Não procurou ajuda de um profissional porque “a mentalidade do meio” onde cresceu e a falta de condições financeiras limitaram-no. Neste ponto, Tiago Pereira, da Ordem dos Psicólogos, alerta para os riscos de apenas existirem 250 psicólogos nos centros de saúde em Portugal. “É menos do que o número de concelhos. E era disto que precisávamos quando há uma situação de desemprego ou a perda de uma pessoa relevante para não entrarmos num círculo.”
Em certos momentos, Rúben Silva entrou nesse círculo. Identifica sintomas que associa a uma depressão não diagnosticada: “Fadiga constante, irritabilidade durante dias ou mesmo semanas.” Não tem vontade de se levantar: “Há muitos meses em que normalmente acordo e passo meia hora a uma hora na cama. É falta de motivação.”
Rúben e Maria João estão num dos grupos que mais têm preocupado os investigadores. Sobre esta geração entre os 15 e os 24 anos, a geração Z, um inquérito internacional organizado pela UNICEF concluiu que uma em cada cinco pessoas diz sentir-se frequentemente deprimida ou com pouco interesse em fazer as coisas. Os resultados preliminares de outro estudo da Faculdade de Psicologia da Universidade de Coimbra (o SMS, Sucesso, Mente e Saúde) também revelaram um aumento de emoções negativas, como tristeza, medo, raiva, ansiedade e menos felicidade.
“O futuro da mente depois da pandemia vai ter sequelas que não são apenas físicas”, conclui o psiquiatra Júlio Pêgo. Segundo os especialistas ouvidos pela Revista Montepio digital, o ideal é que se procure ajuda, conversando com quem está próximo ou com um profissional. E o mais cedo possível.
É preciso ler os sinais e agir, aconselha Tiago Pereira. “Se a situação parecer que está a piorar, se não sentir o prazer que antes sentia (em ir ao cinema, encontrar-me com um amigo), se tiver o sono comprometido, se achar que estou a descontrolar a minha alimentação (a comer demasiado ou perdi o apetite) e se isso alterar as minhas rotinas e começar a ter pouco controlo na situação, significa que os alarmes estão a soar e devo procurar ajuda – seja de uma pessoa amiga ou de um profissional. Há respostas que, se forem contingentes ao problema, são muito eficazes. Muitas vezes, basta um empurrãozinho.”
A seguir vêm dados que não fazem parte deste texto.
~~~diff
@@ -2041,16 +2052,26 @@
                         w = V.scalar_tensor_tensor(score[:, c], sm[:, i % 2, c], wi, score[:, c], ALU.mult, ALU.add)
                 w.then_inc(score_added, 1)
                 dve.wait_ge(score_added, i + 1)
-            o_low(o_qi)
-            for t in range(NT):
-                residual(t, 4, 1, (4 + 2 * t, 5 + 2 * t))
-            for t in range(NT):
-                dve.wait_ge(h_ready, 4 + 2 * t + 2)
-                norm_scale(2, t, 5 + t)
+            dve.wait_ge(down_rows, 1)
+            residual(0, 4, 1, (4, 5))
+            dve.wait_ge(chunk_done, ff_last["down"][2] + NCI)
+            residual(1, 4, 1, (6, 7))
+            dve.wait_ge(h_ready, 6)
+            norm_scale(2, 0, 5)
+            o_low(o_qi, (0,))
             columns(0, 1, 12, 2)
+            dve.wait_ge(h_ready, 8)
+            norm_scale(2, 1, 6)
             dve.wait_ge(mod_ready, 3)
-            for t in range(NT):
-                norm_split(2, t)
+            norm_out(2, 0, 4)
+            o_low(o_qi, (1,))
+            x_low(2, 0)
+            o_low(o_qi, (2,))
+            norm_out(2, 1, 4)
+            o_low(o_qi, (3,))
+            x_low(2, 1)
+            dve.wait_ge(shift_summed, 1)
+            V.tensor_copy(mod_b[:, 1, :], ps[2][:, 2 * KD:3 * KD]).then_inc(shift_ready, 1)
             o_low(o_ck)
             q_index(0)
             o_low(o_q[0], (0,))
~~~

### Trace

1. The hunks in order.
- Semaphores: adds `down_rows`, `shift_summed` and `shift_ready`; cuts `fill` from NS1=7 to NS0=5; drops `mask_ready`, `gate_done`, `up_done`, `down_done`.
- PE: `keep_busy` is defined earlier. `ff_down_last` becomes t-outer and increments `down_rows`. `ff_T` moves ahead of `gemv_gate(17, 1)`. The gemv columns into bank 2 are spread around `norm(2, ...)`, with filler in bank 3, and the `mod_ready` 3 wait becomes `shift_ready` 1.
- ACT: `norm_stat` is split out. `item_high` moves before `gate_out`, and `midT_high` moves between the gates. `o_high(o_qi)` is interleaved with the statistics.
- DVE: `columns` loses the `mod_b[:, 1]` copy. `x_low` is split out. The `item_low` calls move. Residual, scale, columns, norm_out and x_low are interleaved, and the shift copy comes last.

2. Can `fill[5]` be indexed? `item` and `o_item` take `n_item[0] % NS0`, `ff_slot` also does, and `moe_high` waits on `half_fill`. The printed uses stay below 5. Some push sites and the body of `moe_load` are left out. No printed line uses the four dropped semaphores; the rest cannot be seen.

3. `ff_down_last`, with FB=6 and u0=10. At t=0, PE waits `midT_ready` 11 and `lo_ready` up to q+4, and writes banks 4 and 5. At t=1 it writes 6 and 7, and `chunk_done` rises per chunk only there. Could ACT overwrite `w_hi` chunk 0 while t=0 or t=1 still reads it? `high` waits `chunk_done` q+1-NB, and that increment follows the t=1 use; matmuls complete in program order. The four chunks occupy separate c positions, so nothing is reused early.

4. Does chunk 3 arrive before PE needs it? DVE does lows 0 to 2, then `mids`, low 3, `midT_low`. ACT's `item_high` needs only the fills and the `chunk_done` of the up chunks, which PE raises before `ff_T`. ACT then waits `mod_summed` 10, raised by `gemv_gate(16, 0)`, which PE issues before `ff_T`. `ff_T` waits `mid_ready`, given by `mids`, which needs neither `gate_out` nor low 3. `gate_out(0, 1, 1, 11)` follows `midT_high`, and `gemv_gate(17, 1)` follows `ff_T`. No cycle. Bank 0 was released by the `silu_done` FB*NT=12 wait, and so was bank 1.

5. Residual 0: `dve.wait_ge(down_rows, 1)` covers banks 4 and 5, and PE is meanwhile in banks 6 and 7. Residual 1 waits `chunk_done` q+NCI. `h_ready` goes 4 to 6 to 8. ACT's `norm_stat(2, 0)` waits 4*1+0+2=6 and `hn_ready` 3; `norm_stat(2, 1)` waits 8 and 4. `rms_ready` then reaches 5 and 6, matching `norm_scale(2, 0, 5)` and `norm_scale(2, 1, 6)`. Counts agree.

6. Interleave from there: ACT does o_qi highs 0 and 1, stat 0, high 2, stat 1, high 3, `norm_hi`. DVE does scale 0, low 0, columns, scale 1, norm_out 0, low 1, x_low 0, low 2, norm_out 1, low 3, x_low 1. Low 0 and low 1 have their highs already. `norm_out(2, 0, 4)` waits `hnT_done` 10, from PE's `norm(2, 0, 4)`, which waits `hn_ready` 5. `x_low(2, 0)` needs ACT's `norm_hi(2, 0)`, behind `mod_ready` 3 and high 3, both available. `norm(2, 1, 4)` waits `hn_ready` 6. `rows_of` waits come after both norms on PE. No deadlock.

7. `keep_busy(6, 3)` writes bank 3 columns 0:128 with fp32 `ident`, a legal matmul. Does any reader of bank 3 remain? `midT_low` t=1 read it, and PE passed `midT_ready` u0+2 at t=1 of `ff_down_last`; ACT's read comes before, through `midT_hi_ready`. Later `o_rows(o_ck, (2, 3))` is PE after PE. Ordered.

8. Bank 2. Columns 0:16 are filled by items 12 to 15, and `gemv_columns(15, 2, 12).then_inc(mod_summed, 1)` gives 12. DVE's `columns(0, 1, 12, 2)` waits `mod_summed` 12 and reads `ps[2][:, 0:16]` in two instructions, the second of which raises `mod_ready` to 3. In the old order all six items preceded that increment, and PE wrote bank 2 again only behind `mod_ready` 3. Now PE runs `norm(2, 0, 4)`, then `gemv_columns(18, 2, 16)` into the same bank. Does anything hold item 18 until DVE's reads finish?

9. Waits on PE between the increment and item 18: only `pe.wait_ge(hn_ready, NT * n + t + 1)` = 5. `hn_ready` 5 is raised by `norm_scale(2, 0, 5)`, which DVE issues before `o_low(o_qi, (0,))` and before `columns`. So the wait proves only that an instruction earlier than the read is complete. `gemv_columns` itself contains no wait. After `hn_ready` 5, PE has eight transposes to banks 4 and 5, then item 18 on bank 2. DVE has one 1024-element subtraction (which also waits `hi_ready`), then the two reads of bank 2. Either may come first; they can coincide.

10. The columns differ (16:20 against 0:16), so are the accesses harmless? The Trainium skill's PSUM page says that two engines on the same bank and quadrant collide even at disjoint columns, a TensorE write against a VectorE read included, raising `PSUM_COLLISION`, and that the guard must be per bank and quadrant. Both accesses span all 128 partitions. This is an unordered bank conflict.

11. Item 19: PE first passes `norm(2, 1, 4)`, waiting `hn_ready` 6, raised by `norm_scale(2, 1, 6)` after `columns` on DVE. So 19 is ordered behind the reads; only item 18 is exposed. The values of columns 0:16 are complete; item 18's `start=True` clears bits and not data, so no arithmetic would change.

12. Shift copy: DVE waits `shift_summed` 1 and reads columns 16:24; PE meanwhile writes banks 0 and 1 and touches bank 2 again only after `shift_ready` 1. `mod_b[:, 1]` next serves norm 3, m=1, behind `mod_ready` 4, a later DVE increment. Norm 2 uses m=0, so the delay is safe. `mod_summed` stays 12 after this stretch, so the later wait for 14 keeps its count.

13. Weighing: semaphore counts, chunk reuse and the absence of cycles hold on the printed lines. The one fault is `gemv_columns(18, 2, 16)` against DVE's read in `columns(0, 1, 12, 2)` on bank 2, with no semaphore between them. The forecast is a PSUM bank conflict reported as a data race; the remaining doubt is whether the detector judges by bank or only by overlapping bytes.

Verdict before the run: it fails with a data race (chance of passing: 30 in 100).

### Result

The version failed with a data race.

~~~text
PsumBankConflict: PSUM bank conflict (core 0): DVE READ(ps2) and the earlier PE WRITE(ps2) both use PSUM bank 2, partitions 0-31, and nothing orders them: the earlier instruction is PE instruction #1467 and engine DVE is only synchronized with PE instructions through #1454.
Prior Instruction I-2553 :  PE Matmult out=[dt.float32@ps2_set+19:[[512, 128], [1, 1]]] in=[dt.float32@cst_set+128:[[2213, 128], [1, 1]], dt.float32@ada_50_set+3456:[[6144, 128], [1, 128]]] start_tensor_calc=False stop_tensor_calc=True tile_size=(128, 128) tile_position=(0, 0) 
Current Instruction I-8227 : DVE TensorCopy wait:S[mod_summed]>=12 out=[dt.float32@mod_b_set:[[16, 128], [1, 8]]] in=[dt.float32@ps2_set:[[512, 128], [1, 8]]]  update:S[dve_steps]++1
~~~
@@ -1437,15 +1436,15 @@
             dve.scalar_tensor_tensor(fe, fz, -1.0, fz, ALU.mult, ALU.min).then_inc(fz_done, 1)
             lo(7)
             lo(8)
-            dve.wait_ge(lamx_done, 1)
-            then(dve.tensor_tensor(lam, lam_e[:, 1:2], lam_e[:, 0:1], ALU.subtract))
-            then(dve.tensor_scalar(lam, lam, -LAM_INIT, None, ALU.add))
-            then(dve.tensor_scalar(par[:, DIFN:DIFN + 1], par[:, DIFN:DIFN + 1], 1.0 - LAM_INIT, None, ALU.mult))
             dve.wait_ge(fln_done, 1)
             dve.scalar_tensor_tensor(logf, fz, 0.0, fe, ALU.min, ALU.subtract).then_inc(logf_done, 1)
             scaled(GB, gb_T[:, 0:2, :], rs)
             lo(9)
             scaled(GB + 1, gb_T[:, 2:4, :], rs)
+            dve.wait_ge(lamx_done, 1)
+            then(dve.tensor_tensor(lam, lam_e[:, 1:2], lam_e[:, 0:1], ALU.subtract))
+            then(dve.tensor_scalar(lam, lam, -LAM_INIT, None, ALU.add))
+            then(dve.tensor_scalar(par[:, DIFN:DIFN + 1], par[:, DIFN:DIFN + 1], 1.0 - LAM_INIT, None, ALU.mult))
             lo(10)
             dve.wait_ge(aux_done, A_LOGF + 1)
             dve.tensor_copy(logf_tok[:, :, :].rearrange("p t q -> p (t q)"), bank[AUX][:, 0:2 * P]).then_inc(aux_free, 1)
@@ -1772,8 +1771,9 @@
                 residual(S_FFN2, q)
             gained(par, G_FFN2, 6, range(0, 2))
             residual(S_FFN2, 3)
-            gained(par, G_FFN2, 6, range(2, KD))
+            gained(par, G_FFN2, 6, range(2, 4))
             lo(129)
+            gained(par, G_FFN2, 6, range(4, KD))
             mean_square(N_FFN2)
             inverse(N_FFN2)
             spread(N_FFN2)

Como as empresas apoiam os funcionários?
Salvador Cunha trabalha numa multinacional que disponibiliza um psicólogo a todos os funcionários e facilita a conjugação entre a vida pessoal e profissional. “Tenho mesmo muita sorte”, diz. Mas existem outras recomendações da Direção-Geral da Saúde para promover a saúde mental dos trabalhadores, desde o prolongamento da hora de almoço à atividade física regular. Além de assegurar atividades ao ar livre (como surf e soft trekking), a Teleperformance, por exemplo, disponibiliza apoio psicológico e alimentação saudável diariamente (fruta, sopa de legumes e salada).